> What you should do:
Go through the entries below. Copy each line in which "becomes" appears.

Collected data:
┏━━
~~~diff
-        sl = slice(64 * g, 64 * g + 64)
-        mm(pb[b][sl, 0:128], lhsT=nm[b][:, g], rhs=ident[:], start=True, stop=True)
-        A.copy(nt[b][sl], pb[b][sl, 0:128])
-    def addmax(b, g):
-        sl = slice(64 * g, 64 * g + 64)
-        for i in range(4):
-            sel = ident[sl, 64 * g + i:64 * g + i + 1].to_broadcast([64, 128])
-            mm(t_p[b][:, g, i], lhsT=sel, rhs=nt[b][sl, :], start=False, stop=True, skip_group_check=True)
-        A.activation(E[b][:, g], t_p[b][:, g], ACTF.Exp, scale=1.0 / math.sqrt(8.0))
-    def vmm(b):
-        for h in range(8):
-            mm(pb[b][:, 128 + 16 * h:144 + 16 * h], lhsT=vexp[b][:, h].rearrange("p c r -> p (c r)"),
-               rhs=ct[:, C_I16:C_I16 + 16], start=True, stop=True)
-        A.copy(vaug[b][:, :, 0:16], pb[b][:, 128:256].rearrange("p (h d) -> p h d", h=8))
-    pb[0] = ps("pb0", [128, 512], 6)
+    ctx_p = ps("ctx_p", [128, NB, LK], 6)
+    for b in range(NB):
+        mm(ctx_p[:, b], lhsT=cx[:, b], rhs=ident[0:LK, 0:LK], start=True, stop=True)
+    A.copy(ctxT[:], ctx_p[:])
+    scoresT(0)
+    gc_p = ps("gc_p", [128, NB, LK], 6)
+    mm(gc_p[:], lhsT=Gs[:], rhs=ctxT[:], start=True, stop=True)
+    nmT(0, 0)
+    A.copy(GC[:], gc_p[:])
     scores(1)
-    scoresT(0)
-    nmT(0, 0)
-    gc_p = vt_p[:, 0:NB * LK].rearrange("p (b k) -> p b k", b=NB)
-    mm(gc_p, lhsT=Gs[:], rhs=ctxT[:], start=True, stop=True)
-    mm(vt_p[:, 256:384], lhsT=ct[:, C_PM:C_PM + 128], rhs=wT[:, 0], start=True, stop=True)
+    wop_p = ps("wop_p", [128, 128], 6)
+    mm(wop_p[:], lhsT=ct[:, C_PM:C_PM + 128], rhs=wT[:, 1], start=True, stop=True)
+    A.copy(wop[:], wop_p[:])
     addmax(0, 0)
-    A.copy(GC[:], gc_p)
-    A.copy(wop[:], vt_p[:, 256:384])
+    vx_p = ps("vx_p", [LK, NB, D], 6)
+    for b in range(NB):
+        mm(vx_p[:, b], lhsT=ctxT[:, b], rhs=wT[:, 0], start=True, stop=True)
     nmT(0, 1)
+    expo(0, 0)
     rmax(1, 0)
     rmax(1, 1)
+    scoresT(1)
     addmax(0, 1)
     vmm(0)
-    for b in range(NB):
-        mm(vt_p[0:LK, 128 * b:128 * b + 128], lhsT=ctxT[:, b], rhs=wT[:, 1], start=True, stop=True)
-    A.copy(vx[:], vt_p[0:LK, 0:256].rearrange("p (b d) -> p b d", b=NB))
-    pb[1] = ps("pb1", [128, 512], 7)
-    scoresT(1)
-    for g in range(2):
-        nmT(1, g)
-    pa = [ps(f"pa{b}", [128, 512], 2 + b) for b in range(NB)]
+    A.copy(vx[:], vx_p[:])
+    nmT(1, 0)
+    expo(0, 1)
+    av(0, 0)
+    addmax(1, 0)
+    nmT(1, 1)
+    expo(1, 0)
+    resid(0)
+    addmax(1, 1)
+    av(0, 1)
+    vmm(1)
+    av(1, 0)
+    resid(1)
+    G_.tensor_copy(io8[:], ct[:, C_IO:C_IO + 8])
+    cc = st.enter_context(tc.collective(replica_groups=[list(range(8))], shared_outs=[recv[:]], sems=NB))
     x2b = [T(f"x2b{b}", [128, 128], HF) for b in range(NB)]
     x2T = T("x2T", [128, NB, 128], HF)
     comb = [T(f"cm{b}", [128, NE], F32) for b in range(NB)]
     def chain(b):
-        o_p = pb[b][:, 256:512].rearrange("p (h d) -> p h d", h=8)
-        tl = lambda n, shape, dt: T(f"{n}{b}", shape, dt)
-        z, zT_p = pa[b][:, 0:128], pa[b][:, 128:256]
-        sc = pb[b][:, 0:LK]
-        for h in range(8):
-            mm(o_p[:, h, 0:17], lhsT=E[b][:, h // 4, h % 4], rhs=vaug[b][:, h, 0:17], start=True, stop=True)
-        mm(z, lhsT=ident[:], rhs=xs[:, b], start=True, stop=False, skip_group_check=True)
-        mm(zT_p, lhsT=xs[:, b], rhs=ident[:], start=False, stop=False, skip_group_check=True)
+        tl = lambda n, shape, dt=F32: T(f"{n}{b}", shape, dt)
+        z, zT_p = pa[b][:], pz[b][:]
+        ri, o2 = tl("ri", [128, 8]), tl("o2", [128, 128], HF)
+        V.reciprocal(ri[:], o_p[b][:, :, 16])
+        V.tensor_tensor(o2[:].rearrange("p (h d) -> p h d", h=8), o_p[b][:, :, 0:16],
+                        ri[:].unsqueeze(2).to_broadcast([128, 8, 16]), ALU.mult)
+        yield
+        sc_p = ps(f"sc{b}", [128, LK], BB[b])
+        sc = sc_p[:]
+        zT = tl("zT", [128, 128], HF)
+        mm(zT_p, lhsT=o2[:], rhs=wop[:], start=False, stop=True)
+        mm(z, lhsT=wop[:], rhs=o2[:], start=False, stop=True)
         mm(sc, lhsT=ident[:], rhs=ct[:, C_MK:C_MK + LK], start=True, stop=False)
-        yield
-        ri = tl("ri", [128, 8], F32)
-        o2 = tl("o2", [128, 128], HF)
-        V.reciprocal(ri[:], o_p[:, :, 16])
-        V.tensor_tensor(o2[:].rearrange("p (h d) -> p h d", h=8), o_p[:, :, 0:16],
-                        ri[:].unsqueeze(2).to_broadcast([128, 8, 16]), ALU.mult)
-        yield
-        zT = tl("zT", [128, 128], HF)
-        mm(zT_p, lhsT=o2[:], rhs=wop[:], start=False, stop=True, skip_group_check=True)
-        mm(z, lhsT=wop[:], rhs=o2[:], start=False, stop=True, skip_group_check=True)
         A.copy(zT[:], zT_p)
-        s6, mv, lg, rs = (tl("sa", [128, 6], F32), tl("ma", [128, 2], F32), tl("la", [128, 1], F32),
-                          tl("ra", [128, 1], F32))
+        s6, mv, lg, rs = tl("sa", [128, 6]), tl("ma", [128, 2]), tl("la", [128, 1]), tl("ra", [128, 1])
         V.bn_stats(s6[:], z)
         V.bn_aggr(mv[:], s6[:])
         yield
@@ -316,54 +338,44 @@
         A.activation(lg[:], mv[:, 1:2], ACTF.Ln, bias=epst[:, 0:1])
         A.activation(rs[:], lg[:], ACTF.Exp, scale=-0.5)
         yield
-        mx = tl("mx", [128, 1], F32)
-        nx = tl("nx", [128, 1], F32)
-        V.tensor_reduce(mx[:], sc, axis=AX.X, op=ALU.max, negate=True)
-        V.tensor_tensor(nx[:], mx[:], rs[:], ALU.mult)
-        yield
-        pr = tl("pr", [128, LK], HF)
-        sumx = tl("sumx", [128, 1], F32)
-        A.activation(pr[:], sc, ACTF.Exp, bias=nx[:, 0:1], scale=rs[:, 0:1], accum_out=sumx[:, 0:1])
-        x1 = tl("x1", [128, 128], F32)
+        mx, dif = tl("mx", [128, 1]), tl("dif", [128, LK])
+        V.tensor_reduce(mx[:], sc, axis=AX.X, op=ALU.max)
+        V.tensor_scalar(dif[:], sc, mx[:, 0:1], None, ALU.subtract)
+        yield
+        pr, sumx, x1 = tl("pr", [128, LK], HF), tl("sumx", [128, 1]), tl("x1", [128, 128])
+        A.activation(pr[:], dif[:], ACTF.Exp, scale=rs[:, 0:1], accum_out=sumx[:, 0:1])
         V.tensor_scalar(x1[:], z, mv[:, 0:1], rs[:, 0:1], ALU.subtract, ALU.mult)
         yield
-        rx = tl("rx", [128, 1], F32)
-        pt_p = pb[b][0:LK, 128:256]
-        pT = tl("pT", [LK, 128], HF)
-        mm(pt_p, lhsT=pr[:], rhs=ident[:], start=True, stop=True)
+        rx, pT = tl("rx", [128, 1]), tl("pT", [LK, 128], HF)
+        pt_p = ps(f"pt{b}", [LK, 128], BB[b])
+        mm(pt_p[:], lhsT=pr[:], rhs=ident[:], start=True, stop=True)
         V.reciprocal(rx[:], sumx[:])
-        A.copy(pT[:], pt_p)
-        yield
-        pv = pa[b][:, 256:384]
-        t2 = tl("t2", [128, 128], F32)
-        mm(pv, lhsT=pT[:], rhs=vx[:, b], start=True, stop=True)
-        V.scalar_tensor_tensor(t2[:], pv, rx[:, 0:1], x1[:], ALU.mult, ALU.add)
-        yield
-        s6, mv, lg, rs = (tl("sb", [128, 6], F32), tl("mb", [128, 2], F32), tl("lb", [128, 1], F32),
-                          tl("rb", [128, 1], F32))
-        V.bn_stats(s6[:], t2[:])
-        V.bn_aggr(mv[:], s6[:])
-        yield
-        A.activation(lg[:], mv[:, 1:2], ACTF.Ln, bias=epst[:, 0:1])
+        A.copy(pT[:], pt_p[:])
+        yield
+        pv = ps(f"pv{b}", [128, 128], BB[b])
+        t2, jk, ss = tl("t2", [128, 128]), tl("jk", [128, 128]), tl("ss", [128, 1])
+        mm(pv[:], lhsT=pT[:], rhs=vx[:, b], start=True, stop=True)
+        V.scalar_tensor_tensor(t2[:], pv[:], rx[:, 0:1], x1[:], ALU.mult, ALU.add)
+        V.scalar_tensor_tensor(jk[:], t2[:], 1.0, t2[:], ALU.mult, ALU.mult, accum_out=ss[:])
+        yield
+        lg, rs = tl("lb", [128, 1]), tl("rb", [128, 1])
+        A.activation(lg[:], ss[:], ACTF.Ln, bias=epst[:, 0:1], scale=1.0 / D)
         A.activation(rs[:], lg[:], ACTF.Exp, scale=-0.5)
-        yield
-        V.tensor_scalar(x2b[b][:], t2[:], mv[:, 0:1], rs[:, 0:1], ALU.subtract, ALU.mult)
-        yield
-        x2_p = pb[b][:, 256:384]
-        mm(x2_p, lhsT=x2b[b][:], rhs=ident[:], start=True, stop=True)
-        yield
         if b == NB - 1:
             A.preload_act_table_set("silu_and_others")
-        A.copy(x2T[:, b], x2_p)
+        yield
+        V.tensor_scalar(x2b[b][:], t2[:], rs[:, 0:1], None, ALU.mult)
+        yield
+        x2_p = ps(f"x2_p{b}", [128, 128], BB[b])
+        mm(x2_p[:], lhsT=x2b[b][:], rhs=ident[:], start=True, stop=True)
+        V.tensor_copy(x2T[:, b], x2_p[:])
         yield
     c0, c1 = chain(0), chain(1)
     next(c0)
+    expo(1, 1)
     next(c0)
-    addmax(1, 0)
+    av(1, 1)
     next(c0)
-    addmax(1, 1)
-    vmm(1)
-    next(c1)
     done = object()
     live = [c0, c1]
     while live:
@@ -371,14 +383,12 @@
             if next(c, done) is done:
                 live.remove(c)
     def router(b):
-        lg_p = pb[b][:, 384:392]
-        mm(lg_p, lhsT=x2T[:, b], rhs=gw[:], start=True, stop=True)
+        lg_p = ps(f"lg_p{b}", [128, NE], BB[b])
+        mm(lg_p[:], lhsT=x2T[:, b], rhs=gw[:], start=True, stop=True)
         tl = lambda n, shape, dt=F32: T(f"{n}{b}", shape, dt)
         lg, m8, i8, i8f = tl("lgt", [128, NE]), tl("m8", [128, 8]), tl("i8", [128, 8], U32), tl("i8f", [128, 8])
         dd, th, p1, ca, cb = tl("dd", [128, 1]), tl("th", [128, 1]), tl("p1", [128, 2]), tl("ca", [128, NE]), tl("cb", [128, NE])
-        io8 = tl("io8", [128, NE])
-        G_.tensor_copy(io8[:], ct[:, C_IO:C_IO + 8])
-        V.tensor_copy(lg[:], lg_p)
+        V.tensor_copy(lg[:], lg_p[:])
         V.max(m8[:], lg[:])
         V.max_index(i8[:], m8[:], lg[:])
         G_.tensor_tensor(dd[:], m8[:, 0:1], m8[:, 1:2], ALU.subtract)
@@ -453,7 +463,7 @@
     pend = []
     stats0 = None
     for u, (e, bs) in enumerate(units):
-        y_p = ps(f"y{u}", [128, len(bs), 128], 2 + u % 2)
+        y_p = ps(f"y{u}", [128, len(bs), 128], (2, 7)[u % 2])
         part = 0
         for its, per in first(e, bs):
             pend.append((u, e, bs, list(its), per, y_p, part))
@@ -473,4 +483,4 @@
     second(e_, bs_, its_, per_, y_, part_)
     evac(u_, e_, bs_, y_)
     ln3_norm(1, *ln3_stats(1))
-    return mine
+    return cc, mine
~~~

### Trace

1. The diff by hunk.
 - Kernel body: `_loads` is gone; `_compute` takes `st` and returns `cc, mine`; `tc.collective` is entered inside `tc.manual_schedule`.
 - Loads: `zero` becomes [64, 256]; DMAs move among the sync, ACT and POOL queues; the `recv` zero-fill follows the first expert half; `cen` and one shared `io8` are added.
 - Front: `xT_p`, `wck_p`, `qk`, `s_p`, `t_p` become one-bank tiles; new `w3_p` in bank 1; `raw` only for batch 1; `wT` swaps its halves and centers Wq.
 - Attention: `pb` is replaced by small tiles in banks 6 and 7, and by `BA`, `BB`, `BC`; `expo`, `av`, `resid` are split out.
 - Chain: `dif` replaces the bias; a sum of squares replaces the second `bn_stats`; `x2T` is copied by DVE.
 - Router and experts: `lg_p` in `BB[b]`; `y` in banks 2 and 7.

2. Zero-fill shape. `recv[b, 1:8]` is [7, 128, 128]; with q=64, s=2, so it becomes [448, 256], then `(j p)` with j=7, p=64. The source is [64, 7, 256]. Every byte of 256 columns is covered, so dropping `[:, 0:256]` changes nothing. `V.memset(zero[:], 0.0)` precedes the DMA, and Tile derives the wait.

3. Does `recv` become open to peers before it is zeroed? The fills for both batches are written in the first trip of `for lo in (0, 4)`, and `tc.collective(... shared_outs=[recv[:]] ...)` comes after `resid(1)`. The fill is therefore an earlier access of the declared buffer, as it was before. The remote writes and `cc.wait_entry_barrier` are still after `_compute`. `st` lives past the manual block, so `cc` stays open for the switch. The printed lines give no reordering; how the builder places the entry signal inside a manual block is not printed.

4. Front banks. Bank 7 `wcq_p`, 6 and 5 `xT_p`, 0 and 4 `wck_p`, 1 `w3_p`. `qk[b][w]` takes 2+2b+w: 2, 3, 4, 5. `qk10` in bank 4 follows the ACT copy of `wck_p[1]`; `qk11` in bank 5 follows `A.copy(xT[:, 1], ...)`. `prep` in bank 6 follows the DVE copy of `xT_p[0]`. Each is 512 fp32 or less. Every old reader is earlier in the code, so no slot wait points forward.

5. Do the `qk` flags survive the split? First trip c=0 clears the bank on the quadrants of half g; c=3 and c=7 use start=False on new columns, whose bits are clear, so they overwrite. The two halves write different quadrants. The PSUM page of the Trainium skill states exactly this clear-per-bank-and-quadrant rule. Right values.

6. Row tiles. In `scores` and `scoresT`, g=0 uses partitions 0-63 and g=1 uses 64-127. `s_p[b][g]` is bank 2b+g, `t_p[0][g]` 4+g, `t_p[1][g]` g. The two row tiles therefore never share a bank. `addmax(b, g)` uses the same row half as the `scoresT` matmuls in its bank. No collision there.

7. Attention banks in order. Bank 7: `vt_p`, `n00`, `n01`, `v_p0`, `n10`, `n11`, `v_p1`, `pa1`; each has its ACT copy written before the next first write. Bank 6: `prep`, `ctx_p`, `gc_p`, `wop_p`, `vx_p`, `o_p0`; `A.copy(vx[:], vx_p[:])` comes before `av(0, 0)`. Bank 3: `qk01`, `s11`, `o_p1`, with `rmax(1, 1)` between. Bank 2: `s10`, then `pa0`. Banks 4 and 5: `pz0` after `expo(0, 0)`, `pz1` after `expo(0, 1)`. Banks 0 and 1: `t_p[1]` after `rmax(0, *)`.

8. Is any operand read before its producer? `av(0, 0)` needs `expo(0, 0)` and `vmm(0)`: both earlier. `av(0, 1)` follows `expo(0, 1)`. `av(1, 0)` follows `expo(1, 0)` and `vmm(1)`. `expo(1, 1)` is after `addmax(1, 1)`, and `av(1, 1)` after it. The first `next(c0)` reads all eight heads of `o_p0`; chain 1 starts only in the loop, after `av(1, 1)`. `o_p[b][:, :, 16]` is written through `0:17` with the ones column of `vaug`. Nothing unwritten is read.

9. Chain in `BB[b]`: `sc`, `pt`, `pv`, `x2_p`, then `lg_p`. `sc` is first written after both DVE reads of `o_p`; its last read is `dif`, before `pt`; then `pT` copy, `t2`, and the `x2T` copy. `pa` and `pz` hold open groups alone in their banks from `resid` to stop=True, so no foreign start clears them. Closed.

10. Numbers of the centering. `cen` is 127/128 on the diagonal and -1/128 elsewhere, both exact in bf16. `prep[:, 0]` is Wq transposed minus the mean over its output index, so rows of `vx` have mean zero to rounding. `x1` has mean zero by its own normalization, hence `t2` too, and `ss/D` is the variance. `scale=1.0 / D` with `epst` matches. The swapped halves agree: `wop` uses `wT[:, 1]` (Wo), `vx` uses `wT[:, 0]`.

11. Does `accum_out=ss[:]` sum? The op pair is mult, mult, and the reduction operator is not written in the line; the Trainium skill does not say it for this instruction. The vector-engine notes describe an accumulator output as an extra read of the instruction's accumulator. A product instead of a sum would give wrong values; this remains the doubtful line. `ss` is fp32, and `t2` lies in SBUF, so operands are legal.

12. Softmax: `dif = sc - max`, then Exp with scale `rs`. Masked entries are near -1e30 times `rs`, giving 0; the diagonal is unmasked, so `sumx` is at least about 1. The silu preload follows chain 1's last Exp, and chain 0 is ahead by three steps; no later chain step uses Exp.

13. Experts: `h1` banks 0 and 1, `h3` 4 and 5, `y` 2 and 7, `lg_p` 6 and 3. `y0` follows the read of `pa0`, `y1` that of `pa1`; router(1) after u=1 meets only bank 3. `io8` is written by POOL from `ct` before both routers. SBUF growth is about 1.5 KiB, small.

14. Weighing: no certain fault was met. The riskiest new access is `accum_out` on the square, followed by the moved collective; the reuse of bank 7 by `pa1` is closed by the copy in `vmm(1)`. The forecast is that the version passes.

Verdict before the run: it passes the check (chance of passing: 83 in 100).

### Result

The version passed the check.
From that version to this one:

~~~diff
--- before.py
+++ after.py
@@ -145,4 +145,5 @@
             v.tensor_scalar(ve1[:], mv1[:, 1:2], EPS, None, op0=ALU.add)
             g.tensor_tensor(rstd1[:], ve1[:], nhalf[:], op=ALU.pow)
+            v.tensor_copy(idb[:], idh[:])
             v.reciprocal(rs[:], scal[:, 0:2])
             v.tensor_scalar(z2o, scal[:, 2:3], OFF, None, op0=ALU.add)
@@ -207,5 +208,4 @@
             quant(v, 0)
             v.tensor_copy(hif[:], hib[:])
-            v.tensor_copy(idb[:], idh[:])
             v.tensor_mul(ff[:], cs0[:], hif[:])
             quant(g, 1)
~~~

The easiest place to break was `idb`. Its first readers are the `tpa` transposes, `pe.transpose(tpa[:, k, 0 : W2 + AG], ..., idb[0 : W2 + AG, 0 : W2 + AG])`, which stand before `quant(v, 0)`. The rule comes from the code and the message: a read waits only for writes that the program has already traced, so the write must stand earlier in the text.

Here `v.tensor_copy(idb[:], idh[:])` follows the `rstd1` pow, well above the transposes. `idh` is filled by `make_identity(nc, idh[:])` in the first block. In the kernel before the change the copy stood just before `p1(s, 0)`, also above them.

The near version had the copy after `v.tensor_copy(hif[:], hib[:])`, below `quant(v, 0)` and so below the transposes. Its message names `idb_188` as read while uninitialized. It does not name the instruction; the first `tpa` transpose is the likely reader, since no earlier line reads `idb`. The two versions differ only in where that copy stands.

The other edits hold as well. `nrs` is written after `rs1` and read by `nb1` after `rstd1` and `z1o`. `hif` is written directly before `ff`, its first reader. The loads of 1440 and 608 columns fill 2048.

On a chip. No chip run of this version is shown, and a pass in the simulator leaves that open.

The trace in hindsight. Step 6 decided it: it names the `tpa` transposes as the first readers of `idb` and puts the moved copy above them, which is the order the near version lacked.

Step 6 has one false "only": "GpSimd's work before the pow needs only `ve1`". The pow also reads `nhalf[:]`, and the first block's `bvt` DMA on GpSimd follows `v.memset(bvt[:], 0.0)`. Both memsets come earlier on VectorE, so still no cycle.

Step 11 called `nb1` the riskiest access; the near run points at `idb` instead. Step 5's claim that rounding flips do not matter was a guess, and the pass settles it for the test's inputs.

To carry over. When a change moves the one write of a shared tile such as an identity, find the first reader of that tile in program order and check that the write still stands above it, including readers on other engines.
┗━━
> Response:
 - Loads: `zero` becomes [64, 256]; DMAs move among the sync, ACT and POOL queues; the `recv` zero-fill follows the first expert half; `cen` and one shared `io8` are added.
2. Zero-fill shape. `recv[b, 1:8]` is [7, 128, 128]; with q=64, s=2, so it becomes [448, 256], then `(j p)` with j=7, p=64. The source is [64, 7, 256]. Every byte of 256 columns is covered, so dropping `[:, 0:256]` changes nothing. `V.memset(zero[:], 0.0)` precedes the DMA, and Tile derives the wait.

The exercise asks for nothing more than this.